Empujándolo, lo llevó hasta la portadilla y lo sacó fuera. Quedó sulfatada. Esperé a que se tranquilizara antes de hablarle. Supuse que eran broncas de vecinos. La llevé a la cocina y le pedí que se calmara:
—Te puede dar un infarto. Estás muy vieja para esas broncas. Ester no es mala gente.
—¡Carne de perro podría! Esa mujer tiene al diablo en la lengua. ¡No la quiero aquí!
—Cálmate, vieja, cálmate.
—Esa mujer mató a su madre. Eso no sirve. Es carne de perro.
—Todos somos carne de perro, vieja, no jodas. Tranquilízate.
—¿Tú sabes por qué su madre murió con ese cáncer en la boca?
—¿Quién murió así?
—Olga, la madre de Ester.
—Ah, no lo sabía.
—Te lo dije veinte veces, que la pobre Olga se estaba muriendo.
—No me acuerdo.
—Porque no prestas atención. Yo te hablo y tú no oyes.
—En fin.
—Esa vieja y yo éramos muy amigas. Una tardecita nos pusimos a hablar en el patio y ella me contó que Ester no tiene dinero ni para comer, porque se lo da todo a los jovencitos. Se muere por acostarse con los hombres jóvenes. Es una viciosa.
—Normal. Es lógico.
—Entonces Olga me cuenta que ella pasó mucho trabajo porque tuvo que dejar su casa en el campo y venir pa'l pueblo. Ella sola y siete hijos.
—¡Cojones! Esa vieja era valiente.
—El marido se cayó en un pozo muy profundo y se ahogó. Entonces el hermano del hombre, cuñado de ella, la botó de la finca. Con los siete niños chiquitos.
—Coñó, qué tragedia.
—Bueno, pues vino pa' La Habana.

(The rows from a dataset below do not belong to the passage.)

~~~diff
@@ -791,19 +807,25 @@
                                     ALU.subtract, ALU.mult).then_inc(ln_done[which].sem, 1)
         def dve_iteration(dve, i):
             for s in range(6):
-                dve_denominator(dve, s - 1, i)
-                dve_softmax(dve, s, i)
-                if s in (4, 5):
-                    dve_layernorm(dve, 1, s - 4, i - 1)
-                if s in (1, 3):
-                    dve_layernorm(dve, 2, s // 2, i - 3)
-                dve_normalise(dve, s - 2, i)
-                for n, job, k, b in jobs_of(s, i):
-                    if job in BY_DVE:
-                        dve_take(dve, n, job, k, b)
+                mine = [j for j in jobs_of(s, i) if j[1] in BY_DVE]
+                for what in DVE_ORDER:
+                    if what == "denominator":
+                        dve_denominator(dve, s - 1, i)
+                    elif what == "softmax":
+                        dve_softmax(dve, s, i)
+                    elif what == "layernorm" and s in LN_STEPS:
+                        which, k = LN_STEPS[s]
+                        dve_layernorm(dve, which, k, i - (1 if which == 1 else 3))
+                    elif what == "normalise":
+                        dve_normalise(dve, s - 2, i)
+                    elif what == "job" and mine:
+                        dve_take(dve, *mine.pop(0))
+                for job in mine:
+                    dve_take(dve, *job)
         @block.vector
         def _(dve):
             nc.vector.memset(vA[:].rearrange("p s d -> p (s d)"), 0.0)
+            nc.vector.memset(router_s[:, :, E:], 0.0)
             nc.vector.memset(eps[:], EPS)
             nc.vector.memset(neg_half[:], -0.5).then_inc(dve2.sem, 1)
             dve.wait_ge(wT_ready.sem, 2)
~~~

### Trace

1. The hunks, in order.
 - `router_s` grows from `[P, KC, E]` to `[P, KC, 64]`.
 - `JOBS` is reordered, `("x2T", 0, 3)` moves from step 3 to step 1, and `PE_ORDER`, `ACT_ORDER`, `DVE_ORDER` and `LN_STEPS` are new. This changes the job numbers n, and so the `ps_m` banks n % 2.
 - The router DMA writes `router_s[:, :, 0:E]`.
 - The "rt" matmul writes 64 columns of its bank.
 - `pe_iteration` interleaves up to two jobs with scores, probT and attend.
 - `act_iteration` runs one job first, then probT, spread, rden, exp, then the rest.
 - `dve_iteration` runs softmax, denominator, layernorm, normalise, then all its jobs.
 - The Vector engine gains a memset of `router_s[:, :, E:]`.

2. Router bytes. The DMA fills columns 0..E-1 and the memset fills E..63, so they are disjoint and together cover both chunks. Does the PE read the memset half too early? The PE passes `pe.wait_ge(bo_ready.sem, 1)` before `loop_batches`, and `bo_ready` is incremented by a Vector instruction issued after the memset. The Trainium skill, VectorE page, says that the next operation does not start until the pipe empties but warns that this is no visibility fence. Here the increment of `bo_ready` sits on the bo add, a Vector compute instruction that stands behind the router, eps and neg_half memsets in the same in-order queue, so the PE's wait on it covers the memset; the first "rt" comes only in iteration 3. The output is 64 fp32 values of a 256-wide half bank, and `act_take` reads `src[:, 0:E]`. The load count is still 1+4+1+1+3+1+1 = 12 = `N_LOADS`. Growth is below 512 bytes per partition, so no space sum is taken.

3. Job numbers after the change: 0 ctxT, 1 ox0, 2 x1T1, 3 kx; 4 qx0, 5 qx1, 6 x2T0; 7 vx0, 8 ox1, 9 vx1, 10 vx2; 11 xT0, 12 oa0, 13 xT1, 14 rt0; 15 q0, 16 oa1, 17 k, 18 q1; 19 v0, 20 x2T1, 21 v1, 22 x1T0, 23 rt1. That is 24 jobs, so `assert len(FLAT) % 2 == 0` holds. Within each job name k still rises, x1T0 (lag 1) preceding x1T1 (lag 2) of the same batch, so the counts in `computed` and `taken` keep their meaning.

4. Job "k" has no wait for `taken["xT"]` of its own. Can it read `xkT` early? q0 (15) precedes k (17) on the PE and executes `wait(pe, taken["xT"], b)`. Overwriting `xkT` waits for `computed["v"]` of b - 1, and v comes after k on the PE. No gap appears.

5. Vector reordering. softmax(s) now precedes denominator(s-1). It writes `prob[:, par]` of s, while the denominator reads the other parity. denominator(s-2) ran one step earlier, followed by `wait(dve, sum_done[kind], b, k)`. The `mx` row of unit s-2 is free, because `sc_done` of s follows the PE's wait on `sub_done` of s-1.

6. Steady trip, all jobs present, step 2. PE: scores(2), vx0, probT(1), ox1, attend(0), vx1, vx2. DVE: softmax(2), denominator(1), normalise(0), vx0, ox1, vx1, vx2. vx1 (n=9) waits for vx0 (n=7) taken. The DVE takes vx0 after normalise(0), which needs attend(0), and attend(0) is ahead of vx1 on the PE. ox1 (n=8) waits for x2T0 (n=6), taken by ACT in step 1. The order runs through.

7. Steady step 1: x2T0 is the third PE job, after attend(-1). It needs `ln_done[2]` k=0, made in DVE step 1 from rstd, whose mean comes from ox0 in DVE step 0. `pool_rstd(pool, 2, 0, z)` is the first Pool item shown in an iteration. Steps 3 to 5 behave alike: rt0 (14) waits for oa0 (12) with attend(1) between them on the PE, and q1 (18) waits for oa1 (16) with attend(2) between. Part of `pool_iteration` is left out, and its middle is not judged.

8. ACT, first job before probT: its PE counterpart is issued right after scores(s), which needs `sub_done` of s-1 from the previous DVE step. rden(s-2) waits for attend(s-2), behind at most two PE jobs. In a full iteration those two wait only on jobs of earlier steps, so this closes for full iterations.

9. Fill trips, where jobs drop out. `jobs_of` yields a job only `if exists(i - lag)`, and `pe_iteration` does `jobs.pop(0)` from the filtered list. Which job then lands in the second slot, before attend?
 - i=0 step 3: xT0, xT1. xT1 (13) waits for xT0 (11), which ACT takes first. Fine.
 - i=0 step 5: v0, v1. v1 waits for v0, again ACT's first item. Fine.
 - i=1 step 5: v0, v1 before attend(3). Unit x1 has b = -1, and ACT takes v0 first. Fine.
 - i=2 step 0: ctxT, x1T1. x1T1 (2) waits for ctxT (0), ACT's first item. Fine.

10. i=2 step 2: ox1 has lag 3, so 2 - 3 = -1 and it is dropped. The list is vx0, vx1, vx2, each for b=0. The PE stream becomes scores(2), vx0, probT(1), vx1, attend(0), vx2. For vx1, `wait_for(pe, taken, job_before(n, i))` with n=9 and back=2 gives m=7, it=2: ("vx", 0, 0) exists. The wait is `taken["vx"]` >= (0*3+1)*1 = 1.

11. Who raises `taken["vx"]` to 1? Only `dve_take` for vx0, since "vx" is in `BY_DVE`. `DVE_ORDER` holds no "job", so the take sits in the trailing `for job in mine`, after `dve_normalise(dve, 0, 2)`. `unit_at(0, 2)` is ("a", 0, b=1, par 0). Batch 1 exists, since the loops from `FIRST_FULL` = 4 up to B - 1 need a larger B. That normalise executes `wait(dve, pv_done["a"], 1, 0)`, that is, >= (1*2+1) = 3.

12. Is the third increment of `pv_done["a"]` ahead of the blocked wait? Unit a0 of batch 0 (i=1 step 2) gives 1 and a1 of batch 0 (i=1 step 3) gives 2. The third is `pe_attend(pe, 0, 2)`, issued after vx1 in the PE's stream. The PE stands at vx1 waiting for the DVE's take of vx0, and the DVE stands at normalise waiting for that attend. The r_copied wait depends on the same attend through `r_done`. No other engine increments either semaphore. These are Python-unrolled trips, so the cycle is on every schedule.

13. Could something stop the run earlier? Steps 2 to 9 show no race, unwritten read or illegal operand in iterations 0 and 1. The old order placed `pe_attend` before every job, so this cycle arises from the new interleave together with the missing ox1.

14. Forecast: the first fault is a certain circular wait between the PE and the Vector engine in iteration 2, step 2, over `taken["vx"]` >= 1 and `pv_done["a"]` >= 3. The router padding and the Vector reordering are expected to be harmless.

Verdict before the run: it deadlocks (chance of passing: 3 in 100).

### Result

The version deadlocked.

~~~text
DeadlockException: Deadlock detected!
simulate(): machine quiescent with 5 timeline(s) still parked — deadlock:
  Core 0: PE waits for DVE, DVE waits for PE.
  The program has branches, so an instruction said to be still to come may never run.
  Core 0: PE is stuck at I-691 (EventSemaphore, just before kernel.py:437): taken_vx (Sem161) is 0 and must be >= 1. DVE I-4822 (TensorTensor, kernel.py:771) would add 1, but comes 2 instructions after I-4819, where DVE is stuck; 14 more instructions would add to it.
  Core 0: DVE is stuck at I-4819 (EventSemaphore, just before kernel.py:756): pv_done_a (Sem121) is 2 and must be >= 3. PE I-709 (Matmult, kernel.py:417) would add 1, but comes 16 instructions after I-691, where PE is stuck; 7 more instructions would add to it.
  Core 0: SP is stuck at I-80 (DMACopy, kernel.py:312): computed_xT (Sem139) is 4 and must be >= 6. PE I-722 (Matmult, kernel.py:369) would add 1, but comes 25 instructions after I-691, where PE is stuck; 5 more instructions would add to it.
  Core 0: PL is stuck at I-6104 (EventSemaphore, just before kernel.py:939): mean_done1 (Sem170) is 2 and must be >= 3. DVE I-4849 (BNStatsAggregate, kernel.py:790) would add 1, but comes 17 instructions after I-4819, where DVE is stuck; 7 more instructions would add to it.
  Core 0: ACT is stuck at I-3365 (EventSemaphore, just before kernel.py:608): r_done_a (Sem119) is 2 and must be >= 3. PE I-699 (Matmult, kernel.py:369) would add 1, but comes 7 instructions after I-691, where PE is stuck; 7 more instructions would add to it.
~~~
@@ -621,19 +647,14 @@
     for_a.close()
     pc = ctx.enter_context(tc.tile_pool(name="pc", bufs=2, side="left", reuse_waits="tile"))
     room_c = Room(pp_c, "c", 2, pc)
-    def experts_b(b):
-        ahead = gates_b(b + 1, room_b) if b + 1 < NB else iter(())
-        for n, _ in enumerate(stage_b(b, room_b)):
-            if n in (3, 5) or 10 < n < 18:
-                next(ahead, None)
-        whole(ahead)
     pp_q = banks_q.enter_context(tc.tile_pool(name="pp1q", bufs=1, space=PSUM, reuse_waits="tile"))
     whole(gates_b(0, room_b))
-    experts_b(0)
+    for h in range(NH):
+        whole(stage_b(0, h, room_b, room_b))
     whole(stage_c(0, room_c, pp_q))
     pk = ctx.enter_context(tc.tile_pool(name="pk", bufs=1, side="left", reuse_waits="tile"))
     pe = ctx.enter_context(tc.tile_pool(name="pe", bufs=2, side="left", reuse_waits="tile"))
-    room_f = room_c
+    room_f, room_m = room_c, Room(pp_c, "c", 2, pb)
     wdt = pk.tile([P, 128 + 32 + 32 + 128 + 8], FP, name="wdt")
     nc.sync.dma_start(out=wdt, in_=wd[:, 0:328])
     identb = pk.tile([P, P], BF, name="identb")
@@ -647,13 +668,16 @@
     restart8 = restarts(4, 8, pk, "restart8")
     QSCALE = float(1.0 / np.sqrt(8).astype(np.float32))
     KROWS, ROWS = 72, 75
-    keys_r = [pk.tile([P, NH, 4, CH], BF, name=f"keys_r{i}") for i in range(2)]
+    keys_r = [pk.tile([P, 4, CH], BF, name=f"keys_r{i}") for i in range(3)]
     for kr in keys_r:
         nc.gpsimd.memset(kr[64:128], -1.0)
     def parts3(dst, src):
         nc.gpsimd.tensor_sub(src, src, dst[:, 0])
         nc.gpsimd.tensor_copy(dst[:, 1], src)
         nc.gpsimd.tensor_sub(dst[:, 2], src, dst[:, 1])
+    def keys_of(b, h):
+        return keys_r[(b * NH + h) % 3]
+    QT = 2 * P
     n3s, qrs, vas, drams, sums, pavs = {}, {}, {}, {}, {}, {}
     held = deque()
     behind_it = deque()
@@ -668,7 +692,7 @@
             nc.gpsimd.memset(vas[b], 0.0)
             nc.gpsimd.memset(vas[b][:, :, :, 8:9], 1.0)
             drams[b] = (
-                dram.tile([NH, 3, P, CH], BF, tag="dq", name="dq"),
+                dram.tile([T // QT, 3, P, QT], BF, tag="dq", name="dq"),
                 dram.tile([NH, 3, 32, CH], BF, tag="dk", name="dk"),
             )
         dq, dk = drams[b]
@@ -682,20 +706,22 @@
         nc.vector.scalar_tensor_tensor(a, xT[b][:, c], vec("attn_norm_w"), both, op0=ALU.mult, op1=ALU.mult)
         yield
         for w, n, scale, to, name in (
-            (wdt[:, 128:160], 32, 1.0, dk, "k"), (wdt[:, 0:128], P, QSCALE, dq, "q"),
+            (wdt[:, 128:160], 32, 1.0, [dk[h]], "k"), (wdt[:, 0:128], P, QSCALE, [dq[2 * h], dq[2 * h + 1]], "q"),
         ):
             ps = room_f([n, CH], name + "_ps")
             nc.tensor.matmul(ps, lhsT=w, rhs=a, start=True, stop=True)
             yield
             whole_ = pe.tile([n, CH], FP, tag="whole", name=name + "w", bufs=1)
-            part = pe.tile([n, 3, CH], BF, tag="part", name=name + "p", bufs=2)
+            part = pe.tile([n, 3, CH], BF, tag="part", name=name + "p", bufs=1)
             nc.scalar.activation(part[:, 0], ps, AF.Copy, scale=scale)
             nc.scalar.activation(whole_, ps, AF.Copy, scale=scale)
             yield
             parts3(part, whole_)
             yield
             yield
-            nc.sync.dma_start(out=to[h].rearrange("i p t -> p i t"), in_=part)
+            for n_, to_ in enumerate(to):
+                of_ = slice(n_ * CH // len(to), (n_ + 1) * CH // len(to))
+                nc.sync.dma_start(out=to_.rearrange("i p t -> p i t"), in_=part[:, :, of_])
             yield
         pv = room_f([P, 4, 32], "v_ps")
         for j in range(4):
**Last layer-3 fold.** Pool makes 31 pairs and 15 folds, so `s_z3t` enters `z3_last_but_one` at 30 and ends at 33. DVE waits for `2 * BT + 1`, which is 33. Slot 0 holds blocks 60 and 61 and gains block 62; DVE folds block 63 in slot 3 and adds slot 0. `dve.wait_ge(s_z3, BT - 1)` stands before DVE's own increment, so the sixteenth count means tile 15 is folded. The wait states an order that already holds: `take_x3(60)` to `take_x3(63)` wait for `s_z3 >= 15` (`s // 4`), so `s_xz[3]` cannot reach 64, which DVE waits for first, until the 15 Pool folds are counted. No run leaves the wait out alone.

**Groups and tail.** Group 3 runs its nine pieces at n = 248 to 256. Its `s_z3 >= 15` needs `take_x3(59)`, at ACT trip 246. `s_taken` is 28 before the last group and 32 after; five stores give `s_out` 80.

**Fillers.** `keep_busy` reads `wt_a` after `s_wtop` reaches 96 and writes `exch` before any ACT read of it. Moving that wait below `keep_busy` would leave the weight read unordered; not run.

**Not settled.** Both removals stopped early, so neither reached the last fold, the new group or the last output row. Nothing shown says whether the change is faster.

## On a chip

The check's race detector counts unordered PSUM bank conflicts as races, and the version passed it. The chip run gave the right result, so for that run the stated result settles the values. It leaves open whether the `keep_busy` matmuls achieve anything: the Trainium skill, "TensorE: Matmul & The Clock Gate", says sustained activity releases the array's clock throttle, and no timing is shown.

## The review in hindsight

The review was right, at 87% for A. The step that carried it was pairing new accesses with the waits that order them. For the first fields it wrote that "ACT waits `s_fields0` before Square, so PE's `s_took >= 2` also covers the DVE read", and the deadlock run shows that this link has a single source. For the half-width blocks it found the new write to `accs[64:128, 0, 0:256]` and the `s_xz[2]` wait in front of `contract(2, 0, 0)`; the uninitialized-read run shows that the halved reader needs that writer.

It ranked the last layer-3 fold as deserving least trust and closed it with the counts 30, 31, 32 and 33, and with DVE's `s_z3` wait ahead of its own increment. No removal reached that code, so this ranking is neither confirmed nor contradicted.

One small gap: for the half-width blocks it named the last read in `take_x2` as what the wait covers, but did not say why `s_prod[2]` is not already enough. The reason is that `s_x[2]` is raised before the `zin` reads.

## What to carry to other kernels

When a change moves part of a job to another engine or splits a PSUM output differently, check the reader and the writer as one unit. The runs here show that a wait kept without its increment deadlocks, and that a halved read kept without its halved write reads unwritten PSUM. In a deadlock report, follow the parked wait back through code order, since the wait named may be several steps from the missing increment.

Dio vueltas trabajando de criada en casas de gente rica, en El Vedado, hasta que al final terminó de puta en el barrio de Colón.

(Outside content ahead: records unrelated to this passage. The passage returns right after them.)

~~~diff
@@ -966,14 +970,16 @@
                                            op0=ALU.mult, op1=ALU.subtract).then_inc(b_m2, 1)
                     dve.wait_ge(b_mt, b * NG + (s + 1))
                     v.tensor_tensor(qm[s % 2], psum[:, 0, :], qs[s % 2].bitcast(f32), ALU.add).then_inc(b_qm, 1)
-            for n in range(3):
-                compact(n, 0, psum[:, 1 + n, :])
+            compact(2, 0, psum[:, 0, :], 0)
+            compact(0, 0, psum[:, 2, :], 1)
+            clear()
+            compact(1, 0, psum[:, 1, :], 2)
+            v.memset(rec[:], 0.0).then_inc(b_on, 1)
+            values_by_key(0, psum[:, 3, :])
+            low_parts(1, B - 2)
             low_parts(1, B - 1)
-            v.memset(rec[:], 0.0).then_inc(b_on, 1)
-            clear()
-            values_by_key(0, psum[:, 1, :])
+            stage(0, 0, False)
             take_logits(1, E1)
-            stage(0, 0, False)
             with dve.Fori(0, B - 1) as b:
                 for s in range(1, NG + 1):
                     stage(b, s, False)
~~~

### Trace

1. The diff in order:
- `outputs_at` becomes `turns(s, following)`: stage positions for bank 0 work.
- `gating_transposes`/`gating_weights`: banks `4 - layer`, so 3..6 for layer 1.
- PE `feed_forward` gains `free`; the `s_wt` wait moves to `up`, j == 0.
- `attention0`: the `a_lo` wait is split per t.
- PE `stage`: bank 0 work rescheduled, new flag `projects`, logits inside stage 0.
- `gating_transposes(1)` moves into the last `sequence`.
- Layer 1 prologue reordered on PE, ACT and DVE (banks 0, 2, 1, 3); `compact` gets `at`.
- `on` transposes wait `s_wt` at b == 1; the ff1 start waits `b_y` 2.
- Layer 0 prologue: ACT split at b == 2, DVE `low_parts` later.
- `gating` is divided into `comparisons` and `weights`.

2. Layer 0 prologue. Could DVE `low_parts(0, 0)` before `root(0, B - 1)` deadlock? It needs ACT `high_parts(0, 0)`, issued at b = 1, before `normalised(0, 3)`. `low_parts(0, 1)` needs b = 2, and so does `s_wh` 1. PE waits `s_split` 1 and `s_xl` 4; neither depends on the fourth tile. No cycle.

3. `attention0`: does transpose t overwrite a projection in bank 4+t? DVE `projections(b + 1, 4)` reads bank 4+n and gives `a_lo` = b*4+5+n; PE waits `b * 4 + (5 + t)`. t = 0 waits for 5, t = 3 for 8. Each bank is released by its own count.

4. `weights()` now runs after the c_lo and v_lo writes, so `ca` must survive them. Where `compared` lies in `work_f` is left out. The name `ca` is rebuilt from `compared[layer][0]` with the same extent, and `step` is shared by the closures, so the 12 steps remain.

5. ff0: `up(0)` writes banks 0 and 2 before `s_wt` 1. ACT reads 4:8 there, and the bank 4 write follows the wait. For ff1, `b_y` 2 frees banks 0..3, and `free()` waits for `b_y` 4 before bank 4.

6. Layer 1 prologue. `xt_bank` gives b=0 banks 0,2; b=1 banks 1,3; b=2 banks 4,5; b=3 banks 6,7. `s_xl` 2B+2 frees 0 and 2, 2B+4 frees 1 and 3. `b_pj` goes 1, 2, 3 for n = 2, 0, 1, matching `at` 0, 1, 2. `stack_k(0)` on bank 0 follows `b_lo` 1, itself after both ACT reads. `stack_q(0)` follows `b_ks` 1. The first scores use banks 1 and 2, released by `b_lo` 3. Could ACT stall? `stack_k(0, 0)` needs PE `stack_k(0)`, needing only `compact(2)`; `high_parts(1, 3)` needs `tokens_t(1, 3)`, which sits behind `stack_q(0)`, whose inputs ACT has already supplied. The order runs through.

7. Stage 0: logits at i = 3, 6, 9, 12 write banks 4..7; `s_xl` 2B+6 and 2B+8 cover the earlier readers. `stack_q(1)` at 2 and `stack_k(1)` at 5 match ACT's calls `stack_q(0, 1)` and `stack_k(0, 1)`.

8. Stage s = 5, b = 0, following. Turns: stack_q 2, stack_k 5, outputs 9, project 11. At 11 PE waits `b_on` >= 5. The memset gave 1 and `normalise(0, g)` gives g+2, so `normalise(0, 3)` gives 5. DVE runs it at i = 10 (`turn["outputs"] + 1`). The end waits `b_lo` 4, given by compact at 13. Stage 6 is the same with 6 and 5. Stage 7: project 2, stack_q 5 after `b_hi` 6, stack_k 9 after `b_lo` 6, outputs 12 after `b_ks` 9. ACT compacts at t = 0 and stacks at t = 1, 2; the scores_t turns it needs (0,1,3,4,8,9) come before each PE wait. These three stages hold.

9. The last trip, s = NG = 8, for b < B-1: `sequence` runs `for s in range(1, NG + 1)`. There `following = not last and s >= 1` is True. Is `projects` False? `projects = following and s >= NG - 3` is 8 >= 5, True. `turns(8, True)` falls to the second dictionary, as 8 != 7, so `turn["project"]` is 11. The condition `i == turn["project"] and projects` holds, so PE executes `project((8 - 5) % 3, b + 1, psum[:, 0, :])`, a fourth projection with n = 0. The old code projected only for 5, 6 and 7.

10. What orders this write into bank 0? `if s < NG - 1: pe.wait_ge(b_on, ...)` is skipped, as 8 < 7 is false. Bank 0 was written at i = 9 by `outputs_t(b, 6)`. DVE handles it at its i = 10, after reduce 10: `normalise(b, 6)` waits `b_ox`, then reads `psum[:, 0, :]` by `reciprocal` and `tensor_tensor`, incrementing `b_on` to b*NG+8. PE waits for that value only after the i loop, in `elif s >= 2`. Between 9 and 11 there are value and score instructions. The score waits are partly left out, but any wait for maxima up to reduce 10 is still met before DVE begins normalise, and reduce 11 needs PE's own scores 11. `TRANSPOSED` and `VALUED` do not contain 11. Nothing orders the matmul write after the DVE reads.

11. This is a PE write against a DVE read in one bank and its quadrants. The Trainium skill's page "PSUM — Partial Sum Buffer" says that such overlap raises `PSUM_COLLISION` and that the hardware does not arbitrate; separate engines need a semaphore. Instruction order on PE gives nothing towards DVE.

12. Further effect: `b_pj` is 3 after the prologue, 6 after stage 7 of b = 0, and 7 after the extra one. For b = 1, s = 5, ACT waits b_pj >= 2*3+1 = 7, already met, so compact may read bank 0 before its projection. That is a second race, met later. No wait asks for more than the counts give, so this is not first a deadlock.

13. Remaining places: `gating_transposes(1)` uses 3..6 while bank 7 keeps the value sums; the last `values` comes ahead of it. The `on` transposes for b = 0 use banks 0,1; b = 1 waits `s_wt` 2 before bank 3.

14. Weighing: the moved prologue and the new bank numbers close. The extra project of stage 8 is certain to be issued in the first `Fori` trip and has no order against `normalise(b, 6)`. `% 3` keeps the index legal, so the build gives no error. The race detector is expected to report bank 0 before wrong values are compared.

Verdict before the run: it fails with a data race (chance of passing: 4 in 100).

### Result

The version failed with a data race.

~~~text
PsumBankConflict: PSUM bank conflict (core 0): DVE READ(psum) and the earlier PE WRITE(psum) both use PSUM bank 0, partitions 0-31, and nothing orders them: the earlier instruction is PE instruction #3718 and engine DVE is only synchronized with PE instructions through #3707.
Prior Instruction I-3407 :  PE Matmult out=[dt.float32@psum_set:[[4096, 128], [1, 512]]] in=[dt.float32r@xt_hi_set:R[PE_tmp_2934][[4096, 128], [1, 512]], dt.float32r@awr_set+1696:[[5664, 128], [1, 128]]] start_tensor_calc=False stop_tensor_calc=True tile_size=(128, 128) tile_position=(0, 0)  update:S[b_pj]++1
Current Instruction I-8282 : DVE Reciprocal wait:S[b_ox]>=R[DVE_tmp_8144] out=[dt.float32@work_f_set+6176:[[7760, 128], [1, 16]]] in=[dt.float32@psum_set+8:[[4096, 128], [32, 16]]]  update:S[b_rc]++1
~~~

—Está bien. Ganaba más y se divertía.
—Era muy bonita. Me enseñó fotos de aquella época. Acostaba a sus hijos a las seis de la tarde y salía a putear hasta el otro día. Dice que con cincuenta años todavía tenía buen cuerpo y puteaba nulas las noches.
—¿Te contó eso?
—Éramos buenas amigas. Teníamos confianza, Pero a lo que voy: Ester se había escondido detrás del gallinero que tienen en el patio. Lo escuchó todo. Y saltó de pronto y le dijo a su madre: «¡¿Pa' qué tienes que hablar tanto?! ¡Eso no le interesa a nadie! Ojalá te salga un cáncer en la lengua, vieja deseará. Eres una chismosa. Lo haces pa' humillar a tus hijos. Mucho que sufrimos por tu culpa, vieja puta, y todavía nos desprestigias también. ¡Eso no le interesa a nadie!»
—Ester tenía razón, mami. Si tú hubieras sido puta, yo no se lo diría a nadie.
—No es eso. Lo de menos es el chisme. Es que la maldijo tres veces con lo del cáncer en la lengua.
—Y el cáncer le salió.
—En pocos meses ya lo tenía. Y fue lo más asqueroso del mundo. Dos años de agonía para morirse. Se dice y no se cree.
—Vivir para ver.
—Pero todo en esta vida tiene su pago. Ahora a Ester se le está cayendo la piel a pedazos.
—Sí, parece un cadáver.
—Se está quedando ciega. Se le resecan la piel y las uñas, y se le caen a pedazos.
—¿Qué enfermedad es?
—Nadie sabe. Ha ido a todos los médicos y le mandan vitaminas.
—¡Cojones, verdad que esto es un calvario! Qué bien le pusieron el nombre a este barrio.
—Es verdad, hijo, se ha puesto muy malo. Antes no era así.
Guardamos silencio. Unos minutos. Creo que no pienso en nada. Me gusta. Un poco de vacío y de nada. El vacío y la nada es demasiado para nosotros. Inalcanzable. Mi madre, como es habitual, me interrumpe:
—Compré unas barajas españolas.
—¿Y eso?
—Creo que voy a tirar las cartas.
—No jodas, vieja, ¿qué tú sabes?
—He ido a muchas barajeras en mi vida. Y sé cómo es.
—Después de vieja vas a robar a los incautos.
—Eso no es robar. Es ayudar.
—Las barajeras buenas tienen una gracia espiritual y...
—Yo seré de las malas. Me da igual. Tú verás, en cuanto se las tire a dos o tres personas, enseguida voy a tener clientes. La gente está desesperada. Todos tienen problemas, necesitan ayuda. Y yo necesito dinero.
—Bueno, que te vaya bien en tu nuevo bisne. Voy echando.
—Siempre vienes con tanto apuro. Nunca podemos hablar.
—¿Hablar de qué?
—Hablar. De todo.
—No hables tanto.
Me miró desde su soledad y sentí que me decía: «Quédate un rato más.» Pero no. Le di un beso y me fui.